@JohnBlum can answer better but if you’re running your Gemfire app as a Spring 
Boot app with the spring-boot-starter-actuator you should be able to use the 
health endpoint meaning the endpoint is already there for you to use.  You can 
also customize your endpoints if you need something unique to your application. 
See 
http://docs.spring.io/spring-boot/docs/current/reference/htmlsingle/#production-ready-health
 
<http://docs.spring.io/spring-boot/docs/current/reference/htmlsingle/#production-ready-health>.
  I noticed that Gemfire Health Indicator is not in the docs should be easy to 
add. 

Hope that helps,

Wayne


Wayne Lund
Platform Architect
916.296.1893
[email protected] <mailto:[email protected]>
www.pivotal.io <http://www.pivotal.io/>


> On Aug 8, 2016, at 12:34 PM, Nikhil Chandrappa <[email protected]> wrote:
> 
> We have a need to automatically failover traffic between PROD and DR Gemfire 
> clusters.
> 
> We are planning to implement lightweight Spring Boot Gemfire client app which 
> will be monitored by F5 load balancer.
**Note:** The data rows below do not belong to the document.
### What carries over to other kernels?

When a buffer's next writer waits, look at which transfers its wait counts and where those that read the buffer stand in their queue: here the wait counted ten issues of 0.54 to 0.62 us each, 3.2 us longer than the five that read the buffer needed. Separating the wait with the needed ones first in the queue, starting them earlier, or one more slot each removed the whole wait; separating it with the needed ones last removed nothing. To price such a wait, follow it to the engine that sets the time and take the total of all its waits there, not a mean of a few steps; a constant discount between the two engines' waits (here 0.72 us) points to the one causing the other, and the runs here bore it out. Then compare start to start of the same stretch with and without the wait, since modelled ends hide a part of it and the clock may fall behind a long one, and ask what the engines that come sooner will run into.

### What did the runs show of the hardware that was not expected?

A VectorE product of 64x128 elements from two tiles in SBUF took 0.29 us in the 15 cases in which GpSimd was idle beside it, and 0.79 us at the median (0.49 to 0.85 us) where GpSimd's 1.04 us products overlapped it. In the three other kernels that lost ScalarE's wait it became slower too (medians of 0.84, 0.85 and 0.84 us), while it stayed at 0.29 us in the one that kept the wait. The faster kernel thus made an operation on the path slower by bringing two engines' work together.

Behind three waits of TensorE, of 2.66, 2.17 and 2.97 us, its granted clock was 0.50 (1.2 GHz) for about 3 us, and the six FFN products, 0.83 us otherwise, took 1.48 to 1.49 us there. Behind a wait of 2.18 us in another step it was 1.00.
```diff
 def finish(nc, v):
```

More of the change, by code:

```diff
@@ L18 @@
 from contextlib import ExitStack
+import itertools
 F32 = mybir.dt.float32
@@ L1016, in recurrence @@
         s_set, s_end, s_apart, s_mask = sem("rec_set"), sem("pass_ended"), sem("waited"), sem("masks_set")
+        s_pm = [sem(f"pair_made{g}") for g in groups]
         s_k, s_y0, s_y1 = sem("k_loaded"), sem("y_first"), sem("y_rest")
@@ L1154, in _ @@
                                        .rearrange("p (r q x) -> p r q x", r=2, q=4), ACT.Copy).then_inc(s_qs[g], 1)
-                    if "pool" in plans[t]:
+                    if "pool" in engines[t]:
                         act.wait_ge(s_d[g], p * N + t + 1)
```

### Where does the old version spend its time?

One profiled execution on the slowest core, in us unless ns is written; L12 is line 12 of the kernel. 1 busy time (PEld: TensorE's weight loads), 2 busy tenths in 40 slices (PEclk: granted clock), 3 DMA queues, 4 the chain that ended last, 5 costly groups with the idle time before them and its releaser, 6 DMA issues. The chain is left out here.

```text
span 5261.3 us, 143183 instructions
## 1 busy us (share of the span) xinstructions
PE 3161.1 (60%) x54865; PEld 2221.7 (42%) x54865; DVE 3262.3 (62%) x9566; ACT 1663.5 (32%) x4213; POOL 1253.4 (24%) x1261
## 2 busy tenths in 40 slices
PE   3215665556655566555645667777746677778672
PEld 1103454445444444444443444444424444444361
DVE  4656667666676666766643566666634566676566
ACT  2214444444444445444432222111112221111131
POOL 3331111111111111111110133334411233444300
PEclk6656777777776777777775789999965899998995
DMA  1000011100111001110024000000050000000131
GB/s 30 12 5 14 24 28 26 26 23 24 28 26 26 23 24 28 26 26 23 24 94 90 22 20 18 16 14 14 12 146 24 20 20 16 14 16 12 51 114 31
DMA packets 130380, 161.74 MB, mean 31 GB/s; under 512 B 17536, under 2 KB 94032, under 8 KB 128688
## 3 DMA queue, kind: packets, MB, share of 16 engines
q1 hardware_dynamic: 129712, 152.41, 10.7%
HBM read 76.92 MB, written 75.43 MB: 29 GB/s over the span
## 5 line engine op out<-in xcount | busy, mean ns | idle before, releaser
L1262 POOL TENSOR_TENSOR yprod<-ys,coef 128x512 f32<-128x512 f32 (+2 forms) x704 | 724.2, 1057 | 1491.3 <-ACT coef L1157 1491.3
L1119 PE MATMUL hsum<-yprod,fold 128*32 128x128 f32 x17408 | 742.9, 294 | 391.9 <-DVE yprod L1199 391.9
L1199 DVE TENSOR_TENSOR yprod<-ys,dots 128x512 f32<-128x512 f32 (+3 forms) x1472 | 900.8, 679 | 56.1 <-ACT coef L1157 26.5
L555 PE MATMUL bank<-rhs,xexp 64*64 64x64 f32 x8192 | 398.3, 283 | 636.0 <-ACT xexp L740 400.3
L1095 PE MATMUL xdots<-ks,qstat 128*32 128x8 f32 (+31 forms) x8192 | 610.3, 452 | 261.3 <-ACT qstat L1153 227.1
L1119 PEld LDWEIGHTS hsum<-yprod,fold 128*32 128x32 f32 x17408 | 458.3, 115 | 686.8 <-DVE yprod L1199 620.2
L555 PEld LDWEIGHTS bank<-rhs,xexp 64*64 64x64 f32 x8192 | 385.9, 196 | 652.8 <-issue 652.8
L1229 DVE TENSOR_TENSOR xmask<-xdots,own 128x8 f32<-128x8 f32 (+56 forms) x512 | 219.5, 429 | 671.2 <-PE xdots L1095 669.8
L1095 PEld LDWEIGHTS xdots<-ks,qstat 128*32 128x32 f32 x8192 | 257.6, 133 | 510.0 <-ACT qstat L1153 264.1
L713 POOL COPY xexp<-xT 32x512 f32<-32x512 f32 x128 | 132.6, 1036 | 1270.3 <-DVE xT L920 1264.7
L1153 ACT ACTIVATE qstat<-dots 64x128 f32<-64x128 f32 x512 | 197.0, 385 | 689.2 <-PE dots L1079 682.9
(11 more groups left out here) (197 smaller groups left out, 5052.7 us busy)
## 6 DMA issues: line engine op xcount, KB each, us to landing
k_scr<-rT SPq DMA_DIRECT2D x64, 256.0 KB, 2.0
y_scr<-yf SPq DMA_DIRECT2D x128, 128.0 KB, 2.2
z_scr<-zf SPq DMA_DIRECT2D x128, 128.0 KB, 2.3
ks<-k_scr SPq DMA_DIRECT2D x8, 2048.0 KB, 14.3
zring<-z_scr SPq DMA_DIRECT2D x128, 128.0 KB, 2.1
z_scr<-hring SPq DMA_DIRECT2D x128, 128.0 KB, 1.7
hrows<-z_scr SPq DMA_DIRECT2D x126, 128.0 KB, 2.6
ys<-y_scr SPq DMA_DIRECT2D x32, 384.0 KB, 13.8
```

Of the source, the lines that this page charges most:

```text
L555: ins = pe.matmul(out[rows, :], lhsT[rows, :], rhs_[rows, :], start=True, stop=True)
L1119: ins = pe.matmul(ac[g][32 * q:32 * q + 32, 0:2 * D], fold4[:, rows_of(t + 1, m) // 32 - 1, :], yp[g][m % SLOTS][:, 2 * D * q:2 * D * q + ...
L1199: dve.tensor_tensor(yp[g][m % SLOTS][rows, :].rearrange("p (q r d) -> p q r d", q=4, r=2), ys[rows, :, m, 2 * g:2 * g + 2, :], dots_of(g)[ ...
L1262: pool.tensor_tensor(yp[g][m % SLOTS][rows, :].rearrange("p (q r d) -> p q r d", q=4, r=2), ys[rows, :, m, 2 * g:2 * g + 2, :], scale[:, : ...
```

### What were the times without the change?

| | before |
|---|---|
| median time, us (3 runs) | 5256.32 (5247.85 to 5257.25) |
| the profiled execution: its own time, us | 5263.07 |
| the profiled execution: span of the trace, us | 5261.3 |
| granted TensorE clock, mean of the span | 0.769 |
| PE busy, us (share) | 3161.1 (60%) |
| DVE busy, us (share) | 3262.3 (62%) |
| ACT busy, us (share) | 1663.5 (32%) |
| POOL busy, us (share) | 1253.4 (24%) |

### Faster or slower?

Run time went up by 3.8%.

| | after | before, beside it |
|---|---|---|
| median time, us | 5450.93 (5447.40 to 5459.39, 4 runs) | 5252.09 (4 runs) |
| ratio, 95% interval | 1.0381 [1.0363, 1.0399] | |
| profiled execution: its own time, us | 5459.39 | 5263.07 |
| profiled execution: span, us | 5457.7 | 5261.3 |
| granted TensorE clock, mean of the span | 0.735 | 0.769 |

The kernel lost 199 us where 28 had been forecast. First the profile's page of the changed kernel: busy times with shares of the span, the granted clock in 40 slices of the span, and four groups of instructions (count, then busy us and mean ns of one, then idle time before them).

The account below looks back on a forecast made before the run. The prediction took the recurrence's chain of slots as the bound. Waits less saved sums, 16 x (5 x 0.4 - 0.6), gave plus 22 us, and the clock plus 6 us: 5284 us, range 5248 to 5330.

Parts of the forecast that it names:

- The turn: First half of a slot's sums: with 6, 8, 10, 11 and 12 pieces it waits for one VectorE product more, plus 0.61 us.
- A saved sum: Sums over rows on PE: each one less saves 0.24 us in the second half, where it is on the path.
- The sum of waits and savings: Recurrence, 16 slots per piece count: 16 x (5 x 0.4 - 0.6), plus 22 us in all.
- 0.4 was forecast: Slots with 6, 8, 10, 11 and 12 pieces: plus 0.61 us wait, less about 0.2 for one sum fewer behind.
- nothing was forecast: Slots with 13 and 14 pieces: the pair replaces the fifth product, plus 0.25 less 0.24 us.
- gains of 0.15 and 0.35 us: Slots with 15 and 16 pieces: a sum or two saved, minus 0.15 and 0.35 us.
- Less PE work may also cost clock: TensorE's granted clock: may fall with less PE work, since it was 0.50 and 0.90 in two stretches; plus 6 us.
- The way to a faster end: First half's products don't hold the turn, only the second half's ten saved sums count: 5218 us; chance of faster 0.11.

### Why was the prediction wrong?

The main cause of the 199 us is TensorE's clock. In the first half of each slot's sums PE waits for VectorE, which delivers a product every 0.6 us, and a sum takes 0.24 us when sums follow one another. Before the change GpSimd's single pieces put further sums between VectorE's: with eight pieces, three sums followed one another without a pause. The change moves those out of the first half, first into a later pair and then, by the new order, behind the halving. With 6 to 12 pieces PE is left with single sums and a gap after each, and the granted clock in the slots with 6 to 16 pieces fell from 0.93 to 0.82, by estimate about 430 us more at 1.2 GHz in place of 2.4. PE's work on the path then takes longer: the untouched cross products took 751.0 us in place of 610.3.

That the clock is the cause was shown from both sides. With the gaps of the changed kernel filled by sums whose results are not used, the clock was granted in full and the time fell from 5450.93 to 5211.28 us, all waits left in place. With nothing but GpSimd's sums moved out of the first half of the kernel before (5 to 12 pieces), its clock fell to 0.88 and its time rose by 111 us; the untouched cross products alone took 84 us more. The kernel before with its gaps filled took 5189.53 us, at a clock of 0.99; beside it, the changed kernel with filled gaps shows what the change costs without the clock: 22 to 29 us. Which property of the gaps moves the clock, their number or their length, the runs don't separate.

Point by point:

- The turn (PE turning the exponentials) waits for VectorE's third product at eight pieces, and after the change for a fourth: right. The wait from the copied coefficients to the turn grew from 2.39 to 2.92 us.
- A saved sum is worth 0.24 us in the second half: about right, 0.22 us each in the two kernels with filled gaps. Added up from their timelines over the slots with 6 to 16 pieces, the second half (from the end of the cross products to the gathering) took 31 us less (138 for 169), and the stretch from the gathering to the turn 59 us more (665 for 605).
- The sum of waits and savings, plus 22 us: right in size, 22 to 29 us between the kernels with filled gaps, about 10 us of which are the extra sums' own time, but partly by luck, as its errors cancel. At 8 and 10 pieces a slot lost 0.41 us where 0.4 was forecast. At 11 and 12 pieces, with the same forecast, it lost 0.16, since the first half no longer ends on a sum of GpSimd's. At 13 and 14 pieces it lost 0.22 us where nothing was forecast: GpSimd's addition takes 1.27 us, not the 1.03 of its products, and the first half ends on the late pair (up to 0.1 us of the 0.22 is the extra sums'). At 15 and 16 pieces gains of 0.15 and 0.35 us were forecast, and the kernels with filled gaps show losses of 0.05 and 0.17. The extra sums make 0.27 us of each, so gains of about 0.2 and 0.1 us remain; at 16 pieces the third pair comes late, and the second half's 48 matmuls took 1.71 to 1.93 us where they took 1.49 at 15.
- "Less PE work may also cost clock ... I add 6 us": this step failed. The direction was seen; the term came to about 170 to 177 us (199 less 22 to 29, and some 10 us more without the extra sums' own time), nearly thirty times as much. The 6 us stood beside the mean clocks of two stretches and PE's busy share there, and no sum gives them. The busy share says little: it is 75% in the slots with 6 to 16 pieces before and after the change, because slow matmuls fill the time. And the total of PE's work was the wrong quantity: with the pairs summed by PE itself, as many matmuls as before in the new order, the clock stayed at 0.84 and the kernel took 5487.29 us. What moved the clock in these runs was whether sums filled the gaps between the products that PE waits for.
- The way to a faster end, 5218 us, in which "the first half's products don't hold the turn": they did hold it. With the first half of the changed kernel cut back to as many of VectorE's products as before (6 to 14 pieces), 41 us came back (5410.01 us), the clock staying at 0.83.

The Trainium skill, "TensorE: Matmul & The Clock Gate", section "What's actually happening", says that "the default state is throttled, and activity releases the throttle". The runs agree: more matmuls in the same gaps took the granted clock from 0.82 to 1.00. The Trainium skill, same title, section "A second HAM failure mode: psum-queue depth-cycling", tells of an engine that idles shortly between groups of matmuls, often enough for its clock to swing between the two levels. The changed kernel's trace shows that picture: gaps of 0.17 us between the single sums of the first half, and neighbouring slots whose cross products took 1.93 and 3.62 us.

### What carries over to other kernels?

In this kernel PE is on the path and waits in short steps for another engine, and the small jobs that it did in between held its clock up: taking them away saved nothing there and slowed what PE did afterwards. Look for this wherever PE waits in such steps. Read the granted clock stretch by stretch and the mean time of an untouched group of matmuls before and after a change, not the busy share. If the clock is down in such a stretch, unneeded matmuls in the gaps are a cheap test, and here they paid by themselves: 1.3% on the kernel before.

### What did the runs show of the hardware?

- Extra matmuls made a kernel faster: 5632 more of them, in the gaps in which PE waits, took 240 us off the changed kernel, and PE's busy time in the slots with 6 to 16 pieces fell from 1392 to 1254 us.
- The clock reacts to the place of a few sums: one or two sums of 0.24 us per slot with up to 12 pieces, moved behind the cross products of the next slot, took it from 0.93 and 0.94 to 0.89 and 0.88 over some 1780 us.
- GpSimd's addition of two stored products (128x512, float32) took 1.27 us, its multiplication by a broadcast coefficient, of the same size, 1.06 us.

Say these apps expose a REST endpoint 
> which say "UP" or "DOWN" depending on weather Gemfire cluster is actively 
> serving requests.
> 
> One way we are thinking of implementing "Health Check" app is to handle 
> NoAvailableServersException. I believe this will only cover the scenario 
> where all the servers are down. We wanted to know, list of failure scenarios 
> to be handled in Gemfire client to determine whether cluster is running or 
> not.
> 
> We wanted to check with community if any one has implemented Health Check 
> styled apps for Gemfire cluster and can share insights with us. 
> 
> Thanks,
> Nikhil Chandrappa
> 
> 
> 
> 
> 
> 
> 
> 
> 
> 
> -- 
> Nikhil Chandrappa | Data Engineer | New York
> 
> (315) 396 - 3789 <tel:(315)+396+-+3789> | [email protected] 
> <mailto:[email protected]> | Pivotal Software Inc.